Anywho we were going to write a book and it didn’t happen. I remember that we had these great chats about what we wanted the book to be: honest, funny, and informative. We didn’t want to write another book on library services that would just be outdated by the time it was printed. So when we wrote, we dug deep and tried to make the book as enjoyable as possible.

I’ve been thinking about this book recently so I went back and read my contributions. It was nice to read them even in their very unfinished state. I think we were onto something…the melding of professional ideas, honesty, passion about video gaming in libraries, and just a fun, casual atmosphere in a book form. I think it would’ve been a fun read.

I’m going to share one chapter below. It’s totally unfinished but it’s the best example of raw Justin honesty, passion about video games in libraries, and a semi young person trying to do his best to change his little sliver of the world. Enjoy.

CHAPTER 1.7 BOBBY BONILLA

I was a huge fan of baseball growing up.  I closely followed my hometown team (the Pittsburgh Pirates) and on my own time kept a detailed log of players statistics and other information.When it came to playing baseball, that was another thing.  Honestly, I was horrible at the game and was the kind of kid that you’d just stick out in left field and hope that no one would have the power to hit a ball out there.  I had more fun sitting on the bench watching the game and helping the coach keep track of the stats.  What I’m trying to get to here is that I had a passion for the game and wanted so desperately to be part of it in any way I could.  Passion has a strong power over people.  It makes you do things  you otherwise didn’t feel like you could do.

I feel like libraries have the same kind of passion I had with baseball when it comes to adding video games to their collection.

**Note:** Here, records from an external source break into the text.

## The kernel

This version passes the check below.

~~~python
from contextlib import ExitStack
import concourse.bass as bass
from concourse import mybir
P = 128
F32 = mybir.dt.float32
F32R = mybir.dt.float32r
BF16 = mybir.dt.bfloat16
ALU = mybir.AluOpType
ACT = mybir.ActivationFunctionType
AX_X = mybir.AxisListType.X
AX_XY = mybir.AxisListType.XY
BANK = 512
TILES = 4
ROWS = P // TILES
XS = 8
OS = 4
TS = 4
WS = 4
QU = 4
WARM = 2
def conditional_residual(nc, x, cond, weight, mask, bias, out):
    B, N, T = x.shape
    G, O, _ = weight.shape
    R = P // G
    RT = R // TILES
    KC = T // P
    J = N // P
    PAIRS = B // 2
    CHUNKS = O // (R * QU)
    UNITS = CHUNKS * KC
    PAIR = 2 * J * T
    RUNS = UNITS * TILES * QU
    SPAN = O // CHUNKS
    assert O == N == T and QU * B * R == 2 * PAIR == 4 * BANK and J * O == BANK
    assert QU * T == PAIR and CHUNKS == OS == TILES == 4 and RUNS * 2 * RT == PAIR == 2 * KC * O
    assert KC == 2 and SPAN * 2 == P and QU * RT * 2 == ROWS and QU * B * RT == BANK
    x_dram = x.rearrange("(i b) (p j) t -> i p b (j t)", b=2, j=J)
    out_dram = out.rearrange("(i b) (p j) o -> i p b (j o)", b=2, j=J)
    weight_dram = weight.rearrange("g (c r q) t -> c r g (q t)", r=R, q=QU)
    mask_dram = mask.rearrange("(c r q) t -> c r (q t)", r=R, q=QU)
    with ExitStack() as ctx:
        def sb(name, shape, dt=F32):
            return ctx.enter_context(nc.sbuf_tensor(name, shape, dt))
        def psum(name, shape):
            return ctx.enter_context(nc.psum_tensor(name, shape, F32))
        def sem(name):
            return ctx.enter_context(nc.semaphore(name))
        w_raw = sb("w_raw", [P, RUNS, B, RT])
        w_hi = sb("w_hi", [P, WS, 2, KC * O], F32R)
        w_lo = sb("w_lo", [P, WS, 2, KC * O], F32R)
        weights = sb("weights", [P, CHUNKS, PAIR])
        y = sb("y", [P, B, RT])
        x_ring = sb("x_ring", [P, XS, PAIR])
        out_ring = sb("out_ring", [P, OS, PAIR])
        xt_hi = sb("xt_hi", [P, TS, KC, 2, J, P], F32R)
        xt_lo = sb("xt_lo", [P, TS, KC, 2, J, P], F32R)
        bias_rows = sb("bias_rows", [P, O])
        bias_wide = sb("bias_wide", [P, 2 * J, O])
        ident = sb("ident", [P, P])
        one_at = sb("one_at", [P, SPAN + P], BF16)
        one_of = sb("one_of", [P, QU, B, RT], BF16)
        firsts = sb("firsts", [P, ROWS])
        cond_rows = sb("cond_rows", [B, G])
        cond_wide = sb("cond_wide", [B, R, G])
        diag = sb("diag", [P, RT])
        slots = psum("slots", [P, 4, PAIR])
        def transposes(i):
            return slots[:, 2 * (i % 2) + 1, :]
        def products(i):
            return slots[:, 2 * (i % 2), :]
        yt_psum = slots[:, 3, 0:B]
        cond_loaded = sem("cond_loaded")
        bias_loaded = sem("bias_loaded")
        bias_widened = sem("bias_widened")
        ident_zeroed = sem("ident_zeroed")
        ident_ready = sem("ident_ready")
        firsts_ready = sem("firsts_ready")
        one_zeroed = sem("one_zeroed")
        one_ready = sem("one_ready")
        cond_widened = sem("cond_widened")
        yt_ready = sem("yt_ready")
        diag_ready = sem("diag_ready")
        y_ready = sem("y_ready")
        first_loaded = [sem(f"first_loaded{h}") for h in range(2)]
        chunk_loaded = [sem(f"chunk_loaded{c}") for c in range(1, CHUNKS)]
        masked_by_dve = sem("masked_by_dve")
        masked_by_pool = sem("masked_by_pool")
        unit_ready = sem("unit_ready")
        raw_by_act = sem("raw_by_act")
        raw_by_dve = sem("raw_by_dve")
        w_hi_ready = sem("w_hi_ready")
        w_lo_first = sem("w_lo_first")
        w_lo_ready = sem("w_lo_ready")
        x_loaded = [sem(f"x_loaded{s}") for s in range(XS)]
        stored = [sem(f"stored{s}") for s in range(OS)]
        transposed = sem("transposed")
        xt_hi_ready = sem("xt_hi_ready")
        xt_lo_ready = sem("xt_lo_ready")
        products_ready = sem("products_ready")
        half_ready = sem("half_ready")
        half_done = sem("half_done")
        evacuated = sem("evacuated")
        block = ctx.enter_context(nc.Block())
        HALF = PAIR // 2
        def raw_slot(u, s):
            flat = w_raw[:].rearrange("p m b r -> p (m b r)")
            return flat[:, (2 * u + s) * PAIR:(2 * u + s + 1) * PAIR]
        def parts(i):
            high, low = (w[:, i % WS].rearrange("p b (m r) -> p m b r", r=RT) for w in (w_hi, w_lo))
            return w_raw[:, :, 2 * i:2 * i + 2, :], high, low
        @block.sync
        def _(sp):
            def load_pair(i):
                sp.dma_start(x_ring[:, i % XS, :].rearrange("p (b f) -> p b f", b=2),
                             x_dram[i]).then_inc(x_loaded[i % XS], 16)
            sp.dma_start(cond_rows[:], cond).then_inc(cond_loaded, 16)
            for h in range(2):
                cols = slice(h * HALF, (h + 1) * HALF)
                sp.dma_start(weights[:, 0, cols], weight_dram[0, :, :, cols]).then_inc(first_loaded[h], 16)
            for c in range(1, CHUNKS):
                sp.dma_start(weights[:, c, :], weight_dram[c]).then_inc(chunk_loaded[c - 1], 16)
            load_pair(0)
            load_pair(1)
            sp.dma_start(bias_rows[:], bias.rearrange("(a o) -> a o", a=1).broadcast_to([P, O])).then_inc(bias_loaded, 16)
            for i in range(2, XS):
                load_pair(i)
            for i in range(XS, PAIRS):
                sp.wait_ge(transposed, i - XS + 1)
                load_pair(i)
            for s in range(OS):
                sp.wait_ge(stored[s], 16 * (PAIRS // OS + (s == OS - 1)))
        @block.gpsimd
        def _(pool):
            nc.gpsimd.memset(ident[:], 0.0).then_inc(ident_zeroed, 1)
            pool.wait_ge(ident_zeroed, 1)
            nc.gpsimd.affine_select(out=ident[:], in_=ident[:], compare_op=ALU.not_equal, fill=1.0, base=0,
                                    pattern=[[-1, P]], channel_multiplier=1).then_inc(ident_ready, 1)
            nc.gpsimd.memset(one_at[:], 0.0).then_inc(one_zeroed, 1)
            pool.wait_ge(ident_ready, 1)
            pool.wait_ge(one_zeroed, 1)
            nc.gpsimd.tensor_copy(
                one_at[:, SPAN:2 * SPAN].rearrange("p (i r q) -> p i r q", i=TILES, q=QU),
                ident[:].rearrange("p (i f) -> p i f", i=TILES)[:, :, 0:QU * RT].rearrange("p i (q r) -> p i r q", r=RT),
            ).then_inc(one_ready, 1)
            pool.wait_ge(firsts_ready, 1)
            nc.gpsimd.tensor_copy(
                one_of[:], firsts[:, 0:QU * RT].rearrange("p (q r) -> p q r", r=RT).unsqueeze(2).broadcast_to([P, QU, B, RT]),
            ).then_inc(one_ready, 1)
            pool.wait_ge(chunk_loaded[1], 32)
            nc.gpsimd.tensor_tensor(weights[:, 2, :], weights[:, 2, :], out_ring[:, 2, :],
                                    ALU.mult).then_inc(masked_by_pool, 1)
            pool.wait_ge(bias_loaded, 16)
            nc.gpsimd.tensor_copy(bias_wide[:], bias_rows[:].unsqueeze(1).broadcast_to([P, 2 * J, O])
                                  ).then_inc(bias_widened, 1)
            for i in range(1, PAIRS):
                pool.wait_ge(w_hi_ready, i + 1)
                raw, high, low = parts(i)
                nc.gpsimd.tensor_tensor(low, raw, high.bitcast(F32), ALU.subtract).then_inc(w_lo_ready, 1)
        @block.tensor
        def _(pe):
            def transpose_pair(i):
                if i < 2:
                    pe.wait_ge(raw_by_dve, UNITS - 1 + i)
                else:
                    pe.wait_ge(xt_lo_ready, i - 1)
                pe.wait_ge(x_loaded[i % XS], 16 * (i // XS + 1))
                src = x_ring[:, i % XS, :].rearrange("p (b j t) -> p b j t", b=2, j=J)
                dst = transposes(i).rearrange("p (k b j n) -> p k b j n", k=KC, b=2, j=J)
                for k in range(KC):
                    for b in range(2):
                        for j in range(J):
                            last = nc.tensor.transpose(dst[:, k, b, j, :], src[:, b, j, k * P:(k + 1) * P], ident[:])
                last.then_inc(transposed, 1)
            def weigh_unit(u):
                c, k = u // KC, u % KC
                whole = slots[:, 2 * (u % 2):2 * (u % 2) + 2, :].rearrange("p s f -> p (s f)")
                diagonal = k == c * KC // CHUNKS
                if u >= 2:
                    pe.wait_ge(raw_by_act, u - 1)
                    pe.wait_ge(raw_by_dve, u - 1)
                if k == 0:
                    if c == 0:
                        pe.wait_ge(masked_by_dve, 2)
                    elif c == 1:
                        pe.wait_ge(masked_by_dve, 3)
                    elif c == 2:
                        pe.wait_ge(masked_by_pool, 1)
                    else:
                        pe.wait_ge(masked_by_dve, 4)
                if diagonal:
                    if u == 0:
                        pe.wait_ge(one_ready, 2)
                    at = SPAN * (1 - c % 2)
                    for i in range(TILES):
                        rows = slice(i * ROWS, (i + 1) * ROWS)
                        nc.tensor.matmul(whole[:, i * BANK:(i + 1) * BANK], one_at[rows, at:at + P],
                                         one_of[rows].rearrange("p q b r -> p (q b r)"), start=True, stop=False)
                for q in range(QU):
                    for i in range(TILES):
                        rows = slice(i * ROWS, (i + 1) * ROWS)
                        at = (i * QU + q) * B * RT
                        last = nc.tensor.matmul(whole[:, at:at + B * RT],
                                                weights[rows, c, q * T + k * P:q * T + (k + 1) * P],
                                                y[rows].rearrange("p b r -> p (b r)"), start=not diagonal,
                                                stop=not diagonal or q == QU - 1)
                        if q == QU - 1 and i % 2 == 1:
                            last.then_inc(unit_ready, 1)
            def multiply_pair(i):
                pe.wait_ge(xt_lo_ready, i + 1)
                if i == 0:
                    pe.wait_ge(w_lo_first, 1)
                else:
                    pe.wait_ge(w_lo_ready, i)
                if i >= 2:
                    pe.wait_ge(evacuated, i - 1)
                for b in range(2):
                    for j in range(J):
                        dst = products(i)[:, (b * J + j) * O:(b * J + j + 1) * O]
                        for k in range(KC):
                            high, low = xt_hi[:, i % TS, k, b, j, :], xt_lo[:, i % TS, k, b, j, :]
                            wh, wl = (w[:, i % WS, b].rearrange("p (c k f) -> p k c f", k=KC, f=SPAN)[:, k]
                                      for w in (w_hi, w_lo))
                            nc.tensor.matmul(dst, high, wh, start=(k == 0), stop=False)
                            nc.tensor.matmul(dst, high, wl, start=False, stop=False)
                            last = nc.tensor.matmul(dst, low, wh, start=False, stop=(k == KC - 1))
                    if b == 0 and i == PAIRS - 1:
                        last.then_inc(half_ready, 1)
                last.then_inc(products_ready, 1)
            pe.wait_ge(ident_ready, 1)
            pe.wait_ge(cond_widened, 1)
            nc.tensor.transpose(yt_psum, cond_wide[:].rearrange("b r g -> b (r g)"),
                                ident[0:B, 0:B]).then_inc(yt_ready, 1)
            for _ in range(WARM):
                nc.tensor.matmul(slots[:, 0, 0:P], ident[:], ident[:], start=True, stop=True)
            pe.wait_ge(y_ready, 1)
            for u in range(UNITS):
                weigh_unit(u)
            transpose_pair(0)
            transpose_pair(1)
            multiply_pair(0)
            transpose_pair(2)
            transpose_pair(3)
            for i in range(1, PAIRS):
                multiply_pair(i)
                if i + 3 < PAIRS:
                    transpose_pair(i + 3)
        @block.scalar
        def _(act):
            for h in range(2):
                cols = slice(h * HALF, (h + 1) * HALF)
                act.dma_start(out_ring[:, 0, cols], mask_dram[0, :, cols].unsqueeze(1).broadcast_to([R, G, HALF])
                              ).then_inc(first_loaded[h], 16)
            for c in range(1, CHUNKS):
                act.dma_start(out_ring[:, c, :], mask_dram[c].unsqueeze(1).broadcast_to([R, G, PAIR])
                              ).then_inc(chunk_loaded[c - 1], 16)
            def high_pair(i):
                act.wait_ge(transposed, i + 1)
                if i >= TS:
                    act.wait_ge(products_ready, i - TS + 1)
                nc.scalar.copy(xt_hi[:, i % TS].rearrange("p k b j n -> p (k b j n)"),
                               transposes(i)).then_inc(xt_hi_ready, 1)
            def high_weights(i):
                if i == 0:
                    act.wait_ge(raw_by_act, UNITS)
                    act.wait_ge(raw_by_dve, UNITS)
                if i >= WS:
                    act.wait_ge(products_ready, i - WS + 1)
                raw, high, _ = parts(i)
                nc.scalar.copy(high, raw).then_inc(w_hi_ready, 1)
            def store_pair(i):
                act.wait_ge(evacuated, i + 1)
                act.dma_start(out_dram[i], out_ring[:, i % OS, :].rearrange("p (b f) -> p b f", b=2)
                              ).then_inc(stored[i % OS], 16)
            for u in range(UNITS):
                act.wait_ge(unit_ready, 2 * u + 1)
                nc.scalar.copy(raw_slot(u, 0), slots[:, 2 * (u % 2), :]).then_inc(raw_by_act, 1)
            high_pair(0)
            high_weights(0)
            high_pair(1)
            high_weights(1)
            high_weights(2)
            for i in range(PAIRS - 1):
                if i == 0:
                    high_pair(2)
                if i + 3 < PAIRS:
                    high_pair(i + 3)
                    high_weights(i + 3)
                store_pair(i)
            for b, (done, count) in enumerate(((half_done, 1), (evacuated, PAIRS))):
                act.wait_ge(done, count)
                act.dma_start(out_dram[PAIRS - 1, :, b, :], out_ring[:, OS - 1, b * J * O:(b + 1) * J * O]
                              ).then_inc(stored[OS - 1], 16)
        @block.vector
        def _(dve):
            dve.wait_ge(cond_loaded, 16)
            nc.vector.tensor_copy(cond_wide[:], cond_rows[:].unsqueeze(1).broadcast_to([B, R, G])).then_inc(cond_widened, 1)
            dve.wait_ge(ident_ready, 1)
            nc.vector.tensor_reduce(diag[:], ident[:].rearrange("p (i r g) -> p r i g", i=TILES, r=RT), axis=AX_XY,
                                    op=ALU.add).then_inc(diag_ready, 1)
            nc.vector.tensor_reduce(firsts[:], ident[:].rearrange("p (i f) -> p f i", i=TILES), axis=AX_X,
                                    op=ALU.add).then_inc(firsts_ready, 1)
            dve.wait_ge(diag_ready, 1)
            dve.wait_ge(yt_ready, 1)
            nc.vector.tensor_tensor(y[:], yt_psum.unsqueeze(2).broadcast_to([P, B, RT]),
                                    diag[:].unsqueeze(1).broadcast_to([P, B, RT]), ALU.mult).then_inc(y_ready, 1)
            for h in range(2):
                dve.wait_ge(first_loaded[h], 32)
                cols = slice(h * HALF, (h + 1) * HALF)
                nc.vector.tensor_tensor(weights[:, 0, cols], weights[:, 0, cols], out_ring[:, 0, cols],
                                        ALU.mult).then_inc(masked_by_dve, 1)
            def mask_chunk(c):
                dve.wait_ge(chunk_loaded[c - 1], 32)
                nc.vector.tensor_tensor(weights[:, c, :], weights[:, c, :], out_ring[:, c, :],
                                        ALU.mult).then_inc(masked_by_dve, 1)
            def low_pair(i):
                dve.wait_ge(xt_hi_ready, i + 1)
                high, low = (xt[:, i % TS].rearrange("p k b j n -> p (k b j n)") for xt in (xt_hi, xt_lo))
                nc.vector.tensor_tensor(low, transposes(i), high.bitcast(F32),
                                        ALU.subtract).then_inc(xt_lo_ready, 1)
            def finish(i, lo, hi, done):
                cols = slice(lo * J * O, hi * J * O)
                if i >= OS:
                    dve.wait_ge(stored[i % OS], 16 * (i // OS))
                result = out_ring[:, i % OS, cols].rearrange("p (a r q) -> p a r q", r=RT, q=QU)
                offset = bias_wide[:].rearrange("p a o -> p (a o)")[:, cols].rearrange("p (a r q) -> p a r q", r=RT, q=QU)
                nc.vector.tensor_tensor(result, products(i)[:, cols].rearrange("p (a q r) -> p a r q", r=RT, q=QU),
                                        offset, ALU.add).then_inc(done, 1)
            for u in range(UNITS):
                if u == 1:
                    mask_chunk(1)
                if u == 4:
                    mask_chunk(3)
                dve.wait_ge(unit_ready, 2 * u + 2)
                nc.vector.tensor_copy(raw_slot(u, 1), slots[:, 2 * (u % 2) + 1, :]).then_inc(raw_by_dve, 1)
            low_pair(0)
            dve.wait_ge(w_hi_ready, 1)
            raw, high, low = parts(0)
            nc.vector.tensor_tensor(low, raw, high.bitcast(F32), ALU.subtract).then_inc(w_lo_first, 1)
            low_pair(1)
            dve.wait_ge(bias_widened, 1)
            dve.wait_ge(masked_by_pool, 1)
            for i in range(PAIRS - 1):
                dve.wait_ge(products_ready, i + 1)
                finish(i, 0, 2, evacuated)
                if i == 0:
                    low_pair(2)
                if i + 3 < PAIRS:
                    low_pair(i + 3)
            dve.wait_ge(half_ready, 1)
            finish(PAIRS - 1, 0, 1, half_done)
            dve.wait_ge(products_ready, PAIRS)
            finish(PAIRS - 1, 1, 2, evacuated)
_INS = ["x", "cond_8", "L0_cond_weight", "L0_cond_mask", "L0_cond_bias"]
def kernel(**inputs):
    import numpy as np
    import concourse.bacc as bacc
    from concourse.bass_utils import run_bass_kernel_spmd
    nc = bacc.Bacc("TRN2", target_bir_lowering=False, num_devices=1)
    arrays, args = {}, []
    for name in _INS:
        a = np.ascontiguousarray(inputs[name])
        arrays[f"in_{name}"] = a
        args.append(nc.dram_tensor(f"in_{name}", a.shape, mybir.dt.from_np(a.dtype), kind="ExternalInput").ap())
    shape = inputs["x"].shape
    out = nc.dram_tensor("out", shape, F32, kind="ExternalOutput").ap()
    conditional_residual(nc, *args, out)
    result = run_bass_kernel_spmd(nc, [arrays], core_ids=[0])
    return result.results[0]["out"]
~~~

We all want to do it for our patrons.

However like baseball, life throws you curve balls and sometimes these can get you off track.  I had my curve ball thrown to me in 1989 at Three Rivers Stadium in Pittsburgh, PA.  Somehow, I ended up at Three Rivers Stadium that day as one of about 50 Pittsburgh area kids chosen to learn how to play baseball from the players on the Pittsburgh Pirates.  Dressed in my finest ball playing garb with my Pirates hat and my ever trusty baseball glove, I marched out onto the field ready to suck up anything that these pros would teach me.

Midway through, we were led to center field where Bobby Bonilla, the Pirates third baseman/outfielder, was teaching kids how to correctly catch a pop up.  He gave a brief overview to us and I hung onto every word.  After all, this was Bobby Bonilla!  He played for the Pirates!  I have his baseball card!  We formed a line and Bobby went through tossing pop ups to each kid.  Eventually, it was my turn.  I stood in front of Bobby and nodded just after he asked “Ready?”.  This was my time to shine.

The ball missed my glove, but I caught it…with my nose.

Long story short: Bobby Bonilla broke my nose that day, and I cried my eyes out and bleed all over the outfield of Three Rivers Stadium.  I left shortly after Bobby had apologized and autographed his weapon of choice for me.  I never looked at baseball the same way after that day.  Baseball was damaged goods and there was no looking back.  I moved on with my life and got into other things.  Baseball, the sport that was once central to my upbringing, now was just something I dabbled in.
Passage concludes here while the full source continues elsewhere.